A History of the World in 6 Glasses

This was a lot of fun. Tom Standage is a writer for The Economist, and this book, A History of the World in 6 glasses, reads well. It takes you through 6 chapters dedicated to: beer, wine, distilled spirits, coffee, tea, and Coke.

Beer was a big part of the development of domestication and agriculture, and he goes through how it probably developed and what customs still survive. Beer used to be drunk from one huge jar, and everyone would use a straw, so it was a very communal thing - one of the antecedents of the modern "cheers."

Wine he takes through its discovery and the Greek and Roman preference for it. Did you know that "strong wine" for them was a mixture of 2 parts water to 1 part wine? Only insane cultures and Gods drank unadulterated wine without mixing a lot of water with it.

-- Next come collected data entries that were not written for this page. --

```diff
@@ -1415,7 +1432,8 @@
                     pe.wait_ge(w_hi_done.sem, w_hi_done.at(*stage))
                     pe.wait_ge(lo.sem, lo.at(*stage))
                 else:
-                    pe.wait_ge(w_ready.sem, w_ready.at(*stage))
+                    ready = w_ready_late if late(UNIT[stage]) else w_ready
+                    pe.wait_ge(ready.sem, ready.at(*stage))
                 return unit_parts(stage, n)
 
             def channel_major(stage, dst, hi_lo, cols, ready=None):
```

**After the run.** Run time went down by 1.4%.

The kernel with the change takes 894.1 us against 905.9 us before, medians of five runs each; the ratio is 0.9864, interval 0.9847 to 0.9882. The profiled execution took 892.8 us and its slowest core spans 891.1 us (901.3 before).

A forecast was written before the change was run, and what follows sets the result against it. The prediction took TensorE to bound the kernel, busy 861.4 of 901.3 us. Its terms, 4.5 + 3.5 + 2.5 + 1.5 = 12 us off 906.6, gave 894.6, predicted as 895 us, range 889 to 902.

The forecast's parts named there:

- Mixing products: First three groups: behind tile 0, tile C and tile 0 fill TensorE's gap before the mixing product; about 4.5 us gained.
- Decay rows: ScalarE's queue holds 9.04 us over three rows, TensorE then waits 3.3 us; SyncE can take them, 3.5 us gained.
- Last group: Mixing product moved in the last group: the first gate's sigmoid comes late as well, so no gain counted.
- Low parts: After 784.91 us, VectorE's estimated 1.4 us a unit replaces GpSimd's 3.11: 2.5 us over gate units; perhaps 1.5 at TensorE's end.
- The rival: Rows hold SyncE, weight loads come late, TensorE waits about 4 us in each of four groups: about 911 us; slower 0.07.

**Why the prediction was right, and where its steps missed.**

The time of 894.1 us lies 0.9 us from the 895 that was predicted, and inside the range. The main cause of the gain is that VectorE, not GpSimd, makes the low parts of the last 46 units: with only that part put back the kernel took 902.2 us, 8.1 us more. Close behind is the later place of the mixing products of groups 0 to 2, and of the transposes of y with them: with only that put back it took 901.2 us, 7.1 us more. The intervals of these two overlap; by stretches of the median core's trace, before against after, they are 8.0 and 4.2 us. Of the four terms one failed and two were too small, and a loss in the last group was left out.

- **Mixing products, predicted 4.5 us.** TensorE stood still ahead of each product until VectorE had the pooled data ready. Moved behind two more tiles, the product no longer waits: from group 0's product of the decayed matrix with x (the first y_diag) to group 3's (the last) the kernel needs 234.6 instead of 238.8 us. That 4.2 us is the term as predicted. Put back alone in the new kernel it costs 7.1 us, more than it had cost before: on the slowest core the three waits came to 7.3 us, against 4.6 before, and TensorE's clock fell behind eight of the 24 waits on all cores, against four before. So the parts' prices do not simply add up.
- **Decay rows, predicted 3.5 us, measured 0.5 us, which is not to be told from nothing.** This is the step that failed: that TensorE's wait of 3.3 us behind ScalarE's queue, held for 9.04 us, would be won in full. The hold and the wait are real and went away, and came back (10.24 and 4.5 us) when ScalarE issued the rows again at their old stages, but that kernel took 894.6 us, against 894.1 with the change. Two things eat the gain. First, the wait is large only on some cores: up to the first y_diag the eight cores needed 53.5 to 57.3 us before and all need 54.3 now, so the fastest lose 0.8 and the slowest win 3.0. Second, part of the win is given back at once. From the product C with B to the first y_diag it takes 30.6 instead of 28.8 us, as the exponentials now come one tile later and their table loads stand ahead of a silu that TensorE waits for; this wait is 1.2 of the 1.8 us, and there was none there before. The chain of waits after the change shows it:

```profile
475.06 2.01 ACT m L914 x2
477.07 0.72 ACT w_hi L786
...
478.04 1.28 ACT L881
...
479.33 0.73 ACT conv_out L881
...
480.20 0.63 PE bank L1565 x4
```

The distilled spirits chapter followed the exploration of the world, sea voyages, and increasing international trade. Rum became a standard daily ration on British Navy vessels, and because they drank it with sugar and lime juice (called grog), sailors stopped getting scurvy. The French sailors, who still drank brandy every day, were more scurvy prone, and Standage attributes some of the Royal Navy's successes to the disappearance of scurvy.

Coffee is important in terms of the Enlightenment and waking up a population that drank beer, wine, and liquor all the time (water was too unsanitary). Once coffee's popularity took hold, and people could drink something that didn't make them inebriated and actually gave them energy and focus, coffeehouses turned into meccas of discovery, discussion, business and science. Newton was inspired to invent calculus after a friend had made a bet at a coffee house about the elliptical orbits of planets. And the dubious story of Gabriel de Clieu is just funny, true or not.

Tea was another import from Asia (coffee came from the Middle East) that caught on in Britain and followed the development of the colonial system. The British imported their tea from China, not knowing how it was harvested. Once they got their hands on some of the actual plants and began cultivation in India, the British East India Company became a very powerful entity in the region with armies, government-like powers, and a huge influence on Parliament.

And Coke brings you to the present, where corporations, branding, globalization, and the relationship between business and government can be explored in an interesting way through the development of Coca-Cola. I don't drink it myself, but if I did, I'd really be interested in how it came about and how the company has operated for the last century.

It's all fascinating, I'd encourage anyone to read it. The contextual treatment of world history was very easily absorbed. For instance, his explanation of the actual reasons Bostonians held the Boston Tea Party would make certain parts of the conservative movement think twice about their ideological mascot - the Tea Act was actually a move to lower taxes but also gave the British East India Company a monopoly to export tea to the colonies. The Tea Party is more of a lesson in the dangers of ties between government and business than a pat anti-tax catchphrase.

You'll never look at your glass, mug, bottle, or tumbler the same way again.